И прекращала разговор. И Алмазову становилось жалко ее, потому что тоска у нее была неподдельная, от тоски она чахла и старела.
Она горячо любила мужа и детей и горячо желала, чтобы в семье всем было очень хорошо, но не знала, как это сделать. Она хваталась то за одно дело, то за другое, взваливала на себя все заботы, всем старалась угодить, и ни муж, ни дети не испытывали к ней за это благодарности.

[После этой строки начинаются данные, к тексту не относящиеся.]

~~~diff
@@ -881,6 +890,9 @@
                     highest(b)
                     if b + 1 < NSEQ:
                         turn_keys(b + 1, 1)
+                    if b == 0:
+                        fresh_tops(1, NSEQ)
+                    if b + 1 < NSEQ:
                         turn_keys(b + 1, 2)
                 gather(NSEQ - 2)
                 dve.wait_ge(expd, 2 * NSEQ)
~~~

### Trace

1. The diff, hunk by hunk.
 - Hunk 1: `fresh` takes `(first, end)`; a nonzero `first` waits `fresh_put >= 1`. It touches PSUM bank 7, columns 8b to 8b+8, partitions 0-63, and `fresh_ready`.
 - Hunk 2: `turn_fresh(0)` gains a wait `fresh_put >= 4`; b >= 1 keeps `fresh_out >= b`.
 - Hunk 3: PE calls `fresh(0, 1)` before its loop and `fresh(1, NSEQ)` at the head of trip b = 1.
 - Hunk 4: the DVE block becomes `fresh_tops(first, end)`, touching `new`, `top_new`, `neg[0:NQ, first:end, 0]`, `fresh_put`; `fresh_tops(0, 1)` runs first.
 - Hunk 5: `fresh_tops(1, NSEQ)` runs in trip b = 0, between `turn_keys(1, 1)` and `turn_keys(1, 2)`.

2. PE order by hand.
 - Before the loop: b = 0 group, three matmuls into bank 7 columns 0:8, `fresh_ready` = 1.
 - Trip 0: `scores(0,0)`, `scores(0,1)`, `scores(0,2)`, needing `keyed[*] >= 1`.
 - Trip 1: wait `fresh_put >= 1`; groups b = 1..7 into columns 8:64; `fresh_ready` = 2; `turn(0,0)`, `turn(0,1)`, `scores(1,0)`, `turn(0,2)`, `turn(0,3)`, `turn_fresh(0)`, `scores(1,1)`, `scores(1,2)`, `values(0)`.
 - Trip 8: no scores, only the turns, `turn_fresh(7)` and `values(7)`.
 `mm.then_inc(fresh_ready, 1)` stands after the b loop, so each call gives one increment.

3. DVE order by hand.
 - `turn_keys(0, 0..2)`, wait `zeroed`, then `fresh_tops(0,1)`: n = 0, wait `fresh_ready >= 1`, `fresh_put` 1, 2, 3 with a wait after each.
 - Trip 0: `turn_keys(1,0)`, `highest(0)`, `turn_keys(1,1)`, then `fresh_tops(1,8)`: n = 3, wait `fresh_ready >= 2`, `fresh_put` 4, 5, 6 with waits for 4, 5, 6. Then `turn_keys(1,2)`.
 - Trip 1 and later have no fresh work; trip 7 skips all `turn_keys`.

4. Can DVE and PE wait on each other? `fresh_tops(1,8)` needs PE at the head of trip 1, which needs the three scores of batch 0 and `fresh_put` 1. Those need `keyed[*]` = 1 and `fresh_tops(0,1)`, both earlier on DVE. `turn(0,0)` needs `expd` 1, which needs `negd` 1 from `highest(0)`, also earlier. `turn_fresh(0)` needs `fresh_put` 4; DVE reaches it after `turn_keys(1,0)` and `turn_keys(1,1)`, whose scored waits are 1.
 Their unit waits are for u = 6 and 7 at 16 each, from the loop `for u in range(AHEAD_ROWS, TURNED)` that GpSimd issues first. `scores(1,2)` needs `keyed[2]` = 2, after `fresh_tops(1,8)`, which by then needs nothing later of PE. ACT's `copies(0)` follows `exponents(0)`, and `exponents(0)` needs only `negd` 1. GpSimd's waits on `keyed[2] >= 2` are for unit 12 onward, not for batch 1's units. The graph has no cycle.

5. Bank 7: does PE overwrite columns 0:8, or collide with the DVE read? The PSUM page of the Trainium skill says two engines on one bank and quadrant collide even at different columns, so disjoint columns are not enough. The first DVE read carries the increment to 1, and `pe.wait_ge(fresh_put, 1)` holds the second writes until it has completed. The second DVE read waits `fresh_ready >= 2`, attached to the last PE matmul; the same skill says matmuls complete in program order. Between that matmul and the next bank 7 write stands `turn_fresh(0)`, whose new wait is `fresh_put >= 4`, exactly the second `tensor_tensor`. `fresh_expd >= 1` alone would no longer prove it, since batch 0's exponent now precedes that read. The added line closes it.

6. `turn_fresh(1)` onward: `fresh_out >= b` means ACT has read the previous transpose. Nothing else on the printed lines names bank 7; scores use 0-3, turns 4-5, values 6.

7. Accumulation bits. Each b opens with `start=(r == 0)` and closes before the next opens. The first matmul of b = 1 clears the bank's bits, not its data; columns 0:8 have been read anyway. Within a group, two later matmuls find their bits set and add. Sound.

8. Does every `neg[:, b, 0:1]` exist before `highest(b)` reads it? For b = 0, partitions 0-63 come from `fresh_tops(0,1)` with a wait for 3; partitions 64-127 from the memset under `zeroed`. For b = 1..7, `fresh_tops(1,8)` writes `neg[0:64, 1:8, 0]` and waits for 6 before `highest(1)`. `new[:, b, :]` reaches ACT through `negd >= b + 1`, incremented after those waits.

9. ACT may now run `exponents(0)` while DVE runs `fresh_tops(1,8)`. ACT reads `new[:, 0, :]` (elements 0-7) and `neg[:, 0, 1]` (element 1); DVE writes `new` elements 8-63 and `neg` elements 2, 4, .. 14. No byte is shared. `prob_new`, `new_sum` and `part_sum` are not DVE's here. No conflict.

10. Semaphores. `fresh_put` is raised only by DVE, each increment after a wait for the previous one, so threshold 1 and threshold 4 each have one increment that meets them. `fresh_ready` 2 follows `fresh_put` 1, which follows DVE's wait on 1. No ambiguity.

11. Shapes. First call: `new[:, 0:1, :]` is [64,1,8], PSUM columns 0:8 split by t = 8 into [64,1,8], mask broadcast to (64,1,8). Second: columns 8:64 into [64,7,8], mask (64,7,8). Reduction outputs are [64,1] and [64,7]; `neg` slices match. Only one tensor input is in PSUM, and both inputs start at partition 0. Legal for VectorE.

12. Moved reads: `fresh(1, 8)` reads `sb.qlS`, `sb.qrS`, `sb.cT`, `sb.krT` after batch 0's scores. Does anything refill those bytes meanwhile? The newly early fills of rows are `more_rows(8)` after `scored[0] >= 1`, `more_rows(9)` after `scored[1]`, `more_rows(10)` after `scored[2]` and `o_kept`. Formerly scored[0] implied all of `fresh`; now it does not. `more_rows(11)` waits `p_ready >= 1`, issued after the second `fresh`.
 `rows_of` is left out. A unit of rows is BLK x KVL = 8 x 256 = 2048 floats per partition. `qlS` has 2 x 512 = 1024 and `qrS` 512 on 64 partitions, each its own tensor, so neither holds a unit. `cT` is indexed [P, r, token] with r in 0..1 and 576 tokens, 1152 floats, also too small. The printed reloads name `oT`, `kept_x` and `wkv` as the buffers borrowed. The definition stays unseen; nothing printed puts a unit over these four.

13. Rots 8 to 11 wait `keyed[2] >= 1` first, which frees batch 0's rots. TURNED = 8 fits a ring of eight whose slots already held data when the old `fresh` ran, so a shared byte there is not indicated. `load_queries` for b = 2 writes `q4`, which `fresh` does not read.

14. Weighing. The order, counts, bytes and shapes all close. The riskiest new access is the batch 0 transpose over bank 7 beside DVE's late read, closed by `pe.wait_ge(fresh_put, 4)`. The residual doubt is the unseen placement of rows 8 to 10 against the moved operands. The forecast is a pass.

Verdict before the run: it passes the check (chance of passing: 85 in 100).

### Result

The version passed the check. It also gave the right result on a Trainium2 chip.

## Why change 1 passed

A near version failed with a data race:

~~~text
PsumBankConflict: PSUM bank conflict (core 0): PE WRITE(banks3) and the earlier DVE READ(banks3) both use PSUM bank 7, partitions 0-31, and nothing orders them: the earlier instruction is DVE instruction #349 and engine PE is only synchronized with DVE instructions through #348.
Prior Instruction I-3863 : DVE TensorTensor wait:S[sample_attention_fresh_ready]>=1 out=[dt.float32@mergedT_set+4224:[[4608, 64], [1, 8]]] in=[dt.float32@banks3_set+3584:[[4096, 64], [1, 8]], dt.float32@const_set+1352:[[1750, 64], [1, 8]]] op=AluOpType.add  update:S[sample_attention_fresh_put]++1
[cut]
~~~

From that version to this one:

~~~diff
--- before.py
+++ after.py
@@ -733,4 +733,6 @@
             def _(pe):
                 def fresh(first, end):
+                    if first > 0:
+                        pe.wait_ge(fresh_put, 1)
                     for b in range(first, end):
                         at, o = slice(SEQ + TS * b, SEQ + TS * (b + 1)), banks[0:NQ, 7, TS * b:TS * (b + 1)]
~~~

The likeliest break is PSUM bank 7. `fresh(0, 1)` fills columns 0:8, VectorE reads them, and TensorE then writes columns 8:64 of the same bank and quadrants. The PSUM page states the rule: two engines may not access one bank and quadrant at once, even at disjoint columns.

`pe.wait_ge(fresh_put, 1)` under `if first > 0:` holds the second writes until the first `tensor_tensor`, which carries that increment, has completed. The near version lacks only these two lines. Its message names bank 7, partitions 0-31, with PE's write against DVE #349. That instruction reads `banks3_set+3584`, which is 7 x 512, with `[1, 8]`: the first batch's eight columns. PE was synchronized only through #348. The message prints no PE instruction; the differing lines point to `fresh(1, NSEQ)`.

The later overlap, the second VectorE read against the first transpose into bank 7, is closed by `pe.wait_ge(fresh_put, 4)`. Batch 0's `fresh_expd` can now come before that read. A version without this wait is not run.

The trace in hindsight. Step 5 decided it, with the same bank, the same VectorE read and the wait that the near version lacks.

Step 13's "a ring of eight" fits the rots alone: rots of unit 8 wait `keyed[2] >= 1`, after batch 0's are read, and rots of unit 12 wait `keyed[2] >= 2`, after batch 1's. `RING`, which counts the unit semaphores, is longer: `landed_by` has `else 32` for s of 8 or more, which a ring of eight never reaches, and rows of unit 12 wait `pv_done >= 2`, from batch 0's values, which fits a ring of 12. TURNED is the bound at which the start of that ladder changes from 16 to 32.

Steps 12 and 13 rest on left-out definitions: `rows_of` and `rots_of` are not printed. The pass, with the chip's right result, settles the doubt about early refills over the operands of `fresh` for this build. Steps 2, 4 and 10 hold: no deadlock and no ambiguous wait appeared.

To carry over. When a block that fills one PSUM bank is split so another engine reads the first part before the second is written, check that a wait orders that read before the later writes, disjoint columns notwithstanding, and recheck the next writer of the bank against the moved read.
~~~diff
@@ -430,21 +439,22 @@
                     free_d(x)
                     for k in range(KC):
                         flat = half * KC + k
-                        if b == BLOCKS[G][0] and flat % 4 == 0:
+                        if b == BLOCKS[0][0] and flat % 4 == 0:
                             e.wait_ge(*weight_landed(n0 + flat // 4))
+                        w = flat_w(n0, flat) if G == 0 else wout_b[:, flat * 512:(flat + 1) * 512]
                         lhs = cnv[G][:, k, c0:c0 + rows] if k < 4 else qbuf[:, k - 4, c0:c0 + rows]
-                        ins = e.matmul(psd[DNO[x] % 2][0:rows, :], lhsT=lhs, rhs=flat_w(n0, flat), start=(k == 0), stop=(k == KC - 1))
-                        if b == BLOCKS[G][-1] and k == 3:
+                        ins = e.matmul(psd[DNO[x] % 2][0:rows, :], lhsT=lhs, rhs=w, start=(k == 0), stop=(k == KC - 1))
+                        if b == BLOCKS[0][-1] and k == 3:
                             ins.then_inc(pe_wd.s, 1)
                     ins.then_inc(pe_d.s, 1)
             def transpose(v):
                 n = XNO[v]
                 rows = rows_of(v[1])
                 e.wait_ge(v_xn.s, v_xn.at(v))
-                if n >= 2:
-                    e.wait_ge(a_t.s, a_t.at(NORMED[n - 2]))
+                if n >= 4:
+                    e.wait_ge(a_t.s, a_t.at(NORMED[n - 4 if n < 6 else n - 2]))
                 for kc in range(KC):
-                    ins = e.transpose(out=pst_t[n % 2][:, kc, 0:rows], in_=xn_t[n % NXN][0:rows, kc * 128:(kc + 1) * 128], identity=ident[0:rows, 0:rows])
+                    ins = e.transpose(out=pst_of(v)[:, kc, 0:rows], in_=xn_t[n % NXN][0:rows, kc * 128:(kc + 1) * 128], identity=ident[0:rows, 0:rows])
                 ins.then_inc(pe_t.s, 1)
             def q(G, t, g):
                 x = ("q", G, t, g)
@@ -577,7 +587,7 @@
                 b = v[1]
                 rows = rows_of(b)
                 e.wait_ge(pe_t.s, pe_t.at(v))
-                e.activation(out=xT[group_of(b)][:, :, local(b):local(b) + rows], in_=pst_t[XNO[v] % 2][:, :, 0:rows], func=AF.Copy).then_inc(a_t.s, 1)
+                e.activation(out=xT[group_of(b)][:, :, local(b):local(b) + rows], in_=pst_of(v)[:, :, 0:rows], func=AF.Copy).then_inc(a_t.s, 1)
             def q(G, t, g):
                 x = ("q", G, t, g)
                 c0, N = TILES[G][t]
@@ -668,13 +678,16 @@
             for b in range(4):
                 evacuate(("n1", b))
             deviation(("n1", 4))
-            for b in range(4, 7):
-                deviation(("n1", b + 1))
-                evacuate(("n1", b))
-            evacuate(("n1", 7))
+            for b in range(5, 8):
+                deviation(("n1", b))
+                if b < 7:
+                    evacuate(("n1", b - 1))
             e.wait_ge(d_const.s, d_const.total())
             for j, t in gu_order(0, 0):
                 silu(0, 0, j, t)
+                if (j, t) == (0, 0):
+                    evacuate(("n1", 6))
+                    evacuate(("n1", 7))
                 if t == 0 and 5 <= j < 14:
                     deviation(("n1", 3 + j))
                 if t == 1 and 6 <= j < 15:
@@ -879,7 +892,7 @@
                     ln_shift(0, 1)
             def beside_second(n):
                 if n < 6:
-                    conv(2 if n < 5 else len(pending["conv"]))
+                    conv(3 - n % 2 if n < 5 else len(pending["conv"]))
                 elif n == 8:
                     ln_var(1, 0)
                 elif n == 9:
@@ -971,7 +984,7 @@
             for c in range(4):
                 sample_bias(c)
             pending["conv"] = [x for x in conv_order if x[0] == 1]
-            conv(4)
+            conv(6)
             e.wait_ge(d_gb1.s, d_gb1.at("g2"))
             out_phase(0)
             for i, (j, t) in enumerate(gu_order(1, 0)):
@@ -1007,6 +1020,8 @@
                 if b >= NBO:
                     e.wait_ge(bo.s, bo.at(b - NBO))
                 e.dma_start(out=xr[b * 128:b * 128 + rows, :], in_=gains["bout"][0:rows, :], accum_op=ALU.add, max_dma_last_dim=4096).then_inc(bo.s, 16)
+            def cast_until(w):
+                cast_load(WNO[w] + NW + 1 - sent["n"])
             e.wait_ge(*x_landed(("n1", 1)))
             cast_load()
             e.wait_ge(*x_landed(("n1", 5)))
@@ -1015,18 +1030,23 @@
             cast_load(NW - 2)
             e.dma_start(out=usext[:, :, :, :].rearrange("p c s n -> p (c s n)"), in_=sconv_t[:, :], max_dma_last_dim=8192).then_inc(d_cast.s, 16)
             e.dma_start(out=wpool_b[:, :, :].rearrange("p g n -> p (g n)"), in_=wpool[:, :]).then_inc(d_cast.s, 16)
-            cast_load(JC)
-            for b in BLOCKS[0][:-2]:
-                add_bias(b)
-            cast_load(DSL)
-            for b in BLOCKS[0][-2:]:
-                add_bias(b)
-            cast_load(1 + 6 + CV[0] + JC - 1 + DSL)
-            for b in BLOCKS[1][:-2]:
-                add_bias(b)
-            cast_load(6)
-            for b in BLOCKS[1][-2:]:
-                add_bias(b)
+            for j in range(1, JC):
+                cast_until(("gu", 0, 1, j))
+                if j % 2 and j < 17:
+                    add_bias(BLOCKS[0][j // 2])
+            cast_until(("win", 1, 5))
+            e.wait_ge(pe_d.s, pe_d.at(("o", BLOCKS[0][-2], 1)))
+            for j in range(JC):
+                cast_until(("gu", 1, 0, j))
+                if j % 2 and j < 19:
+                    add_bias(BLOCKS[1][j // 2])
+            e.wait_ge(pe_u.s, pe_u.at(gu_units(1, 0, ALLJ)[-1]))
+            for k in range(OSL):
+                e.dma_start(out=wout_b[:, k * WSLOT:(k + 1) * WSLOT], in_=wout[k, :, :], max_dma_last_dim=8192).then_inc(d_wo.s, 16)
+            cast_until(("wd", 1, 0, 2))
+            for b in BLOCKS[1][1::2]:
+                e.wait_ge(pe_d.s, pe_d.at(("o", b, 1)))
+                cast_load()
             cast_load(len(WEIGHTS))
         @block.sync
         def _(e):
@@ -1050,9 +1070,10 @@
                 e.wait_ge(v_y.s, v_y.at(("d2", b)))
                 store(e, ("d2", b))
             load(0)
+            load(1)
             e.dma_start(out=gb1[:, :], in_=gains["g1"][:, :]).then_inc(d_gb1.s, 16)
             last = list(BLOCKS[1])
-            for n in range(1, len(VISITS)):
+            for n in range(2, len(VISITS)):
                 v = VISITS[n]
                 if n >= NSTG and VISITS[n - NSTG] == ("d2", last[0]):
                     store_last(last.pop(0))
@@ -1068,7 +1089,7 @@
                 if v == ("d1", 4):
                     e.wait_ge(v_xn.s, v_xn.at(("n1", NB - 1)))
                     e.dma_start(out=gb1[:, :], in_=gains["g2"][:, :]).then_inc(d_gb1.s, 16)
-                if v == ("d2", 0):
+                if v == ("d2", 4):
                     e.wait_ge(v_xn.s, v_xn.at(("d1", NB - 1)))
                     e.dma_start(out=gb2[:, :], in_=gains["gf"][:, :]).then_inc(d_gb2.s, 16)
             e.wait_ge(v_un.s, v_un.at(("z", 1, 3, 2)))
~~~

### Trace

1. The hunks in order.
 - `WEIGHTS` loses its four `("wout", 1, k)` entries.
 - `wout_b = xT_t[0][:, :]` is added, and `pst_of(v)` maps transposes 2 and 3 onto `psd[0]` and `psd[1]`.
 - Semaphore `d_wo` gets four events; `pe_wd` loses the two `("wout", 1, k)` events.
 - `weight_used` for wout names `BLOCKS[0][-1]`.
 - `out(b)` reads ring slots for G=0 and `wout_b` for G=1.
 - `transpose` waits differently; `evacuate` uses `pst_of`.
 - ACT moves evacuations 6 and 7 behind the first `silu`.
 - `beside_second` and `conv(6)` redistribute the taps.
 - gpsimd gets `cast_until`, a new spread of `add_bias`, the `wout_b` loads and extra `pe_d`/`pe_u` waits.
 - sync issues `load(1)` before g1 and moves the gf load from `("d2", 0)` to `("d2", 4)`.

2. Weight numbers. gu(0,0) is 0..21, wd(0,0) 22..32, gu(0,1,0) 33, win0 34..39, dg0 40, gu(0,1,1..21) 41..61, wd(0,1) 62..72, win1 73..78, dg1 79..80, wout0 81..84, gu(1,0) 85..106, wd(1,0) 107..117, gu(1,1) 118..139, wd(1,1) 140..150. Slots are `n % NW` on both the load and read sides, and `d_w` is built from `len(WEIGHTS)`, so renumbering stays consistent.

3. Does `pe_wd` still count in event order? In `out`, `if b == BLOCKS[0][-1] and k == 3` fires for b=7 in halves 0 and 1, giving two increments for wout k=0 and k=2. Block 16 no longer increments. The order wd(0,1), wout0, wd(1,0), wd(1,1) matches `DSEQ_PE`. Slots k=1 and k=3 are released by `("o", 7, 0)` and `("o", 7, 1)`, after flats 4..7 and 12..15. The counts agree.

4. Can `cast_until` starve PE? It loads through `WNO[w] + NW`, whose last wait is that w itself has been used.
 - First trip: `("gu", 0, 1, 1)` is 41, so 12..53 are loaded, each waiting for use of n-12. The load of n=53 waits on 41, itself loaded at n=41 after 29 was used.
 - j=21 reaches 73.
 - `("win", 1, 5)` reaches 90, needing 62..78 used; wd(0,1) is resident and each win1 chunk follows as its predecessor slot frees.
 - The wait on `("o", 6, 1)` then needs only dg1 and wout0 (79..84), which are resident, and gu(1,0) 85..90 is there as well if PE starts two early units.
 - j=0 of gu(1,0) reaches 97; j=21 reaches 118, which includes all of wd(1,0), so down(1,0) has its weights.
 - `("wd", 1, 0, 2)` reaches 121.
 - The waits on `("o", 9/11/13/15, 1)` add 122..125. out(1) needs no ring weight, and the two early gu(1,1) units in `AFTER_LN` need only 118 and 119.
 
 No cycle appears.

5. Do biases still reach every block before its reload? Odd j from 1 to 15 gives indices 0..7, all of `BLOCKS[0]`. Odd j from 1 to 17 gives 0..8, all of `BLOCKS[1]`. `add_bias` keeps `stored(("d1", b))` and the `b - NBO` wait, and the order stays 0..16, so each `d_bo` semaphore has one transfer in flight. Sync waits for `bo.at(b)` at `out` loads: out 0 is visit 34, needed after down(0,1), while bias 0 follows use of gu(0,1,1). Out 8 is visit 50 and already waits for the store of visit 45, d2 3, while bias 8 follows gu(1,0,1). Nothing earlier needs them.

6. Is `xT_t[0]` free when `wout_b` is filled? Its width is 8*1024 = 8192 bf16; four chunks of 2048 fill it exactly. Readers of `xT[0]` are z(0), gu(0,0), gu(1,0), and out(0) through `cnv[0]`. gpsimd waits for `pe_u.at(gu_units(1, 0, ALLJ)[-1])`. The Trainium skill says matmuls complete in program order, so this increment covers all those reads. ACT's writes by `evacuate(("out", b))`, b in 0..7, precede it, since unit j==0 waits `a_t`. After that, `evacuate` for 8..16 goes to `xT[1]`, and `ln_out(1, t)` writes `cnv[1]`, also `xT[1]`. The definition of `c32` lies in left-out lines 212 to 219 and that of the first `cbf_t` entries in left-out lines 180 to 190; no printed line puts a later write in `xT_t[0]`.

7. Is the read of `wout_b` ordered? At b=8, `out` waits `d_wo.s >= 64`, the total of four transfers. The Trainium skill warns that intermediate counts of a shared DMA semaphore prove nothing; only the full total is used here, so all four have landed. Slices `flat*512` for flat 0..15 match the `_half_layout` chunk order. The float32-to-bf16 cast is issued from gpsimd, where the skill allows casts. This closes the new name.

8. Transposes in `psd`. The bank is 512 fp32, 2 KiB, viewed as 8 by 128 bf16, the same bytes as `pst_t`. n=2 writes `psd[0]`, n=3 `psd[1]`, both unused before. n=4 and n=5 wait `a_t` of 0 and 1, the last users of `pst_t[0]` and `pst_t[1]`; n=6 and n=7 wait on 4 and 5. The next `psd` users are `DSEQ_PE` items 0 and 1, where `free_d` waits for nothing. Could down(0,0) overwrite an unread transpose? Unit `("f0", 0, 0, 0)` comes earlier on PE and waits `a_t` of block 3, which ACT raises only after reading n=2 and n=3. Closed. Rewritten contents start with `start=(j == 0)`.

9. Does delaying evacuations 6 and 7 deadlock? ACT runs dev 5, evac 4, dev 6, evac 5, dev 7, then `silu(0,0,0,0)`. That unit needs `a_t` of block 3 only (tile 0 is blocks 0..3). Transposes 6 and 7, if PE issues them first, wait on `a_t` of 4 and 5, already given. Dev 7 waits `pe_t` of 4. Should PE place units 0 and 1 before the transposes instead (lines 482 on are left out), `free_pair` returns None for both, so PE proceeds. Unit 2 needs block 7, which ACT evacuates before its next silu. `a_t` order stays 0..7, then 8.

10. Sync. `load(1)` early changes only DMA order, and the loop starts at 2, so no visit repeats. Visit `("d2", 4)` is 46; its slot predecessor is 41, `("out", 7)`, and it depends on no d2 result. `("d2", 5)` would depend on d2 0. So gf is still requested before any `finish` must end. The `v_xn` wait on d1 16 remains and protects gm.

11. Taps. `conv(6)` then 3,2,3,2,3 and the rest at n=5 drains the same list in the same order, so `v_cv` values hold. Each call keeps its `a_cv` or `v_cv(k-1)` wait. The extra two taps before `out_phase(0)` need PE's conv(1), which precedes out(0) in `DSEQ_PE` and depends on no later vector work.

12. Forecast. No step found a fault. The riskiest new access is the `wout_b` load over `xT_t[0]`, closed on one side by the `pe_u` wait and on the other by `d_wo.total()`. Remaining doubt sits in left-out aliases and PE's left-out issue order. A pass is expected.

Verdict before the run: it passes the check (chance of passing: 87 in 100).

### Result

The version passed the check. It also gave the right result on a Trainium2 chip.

Как-то Алмазов позвал старшую дочь:
— Надя!
Та вошла с готовностью, напевая «ля-ля-ля» и думая, что ее позвали по какому-нибудь привычному необременительному делу — достать отцу из комода чистую рубаху или сбегать за спичками.
— Вымой-ка пол, — сказал он. — Вон как наследили.
Она удивилась, но стала мыть. Вдруг бросила тряпку, громко заплакала и сказала:
— Я маме скажу. Мама никогда не заставляет мыть.
— А я заставляю! — сказал Алмазов. — И если не вымоешь, в кружок тебе больше не ходить, поняла?
Плача, она домыла пол и убежала из дому. «Встречать мать, жаловаться», — подумал Алмазов.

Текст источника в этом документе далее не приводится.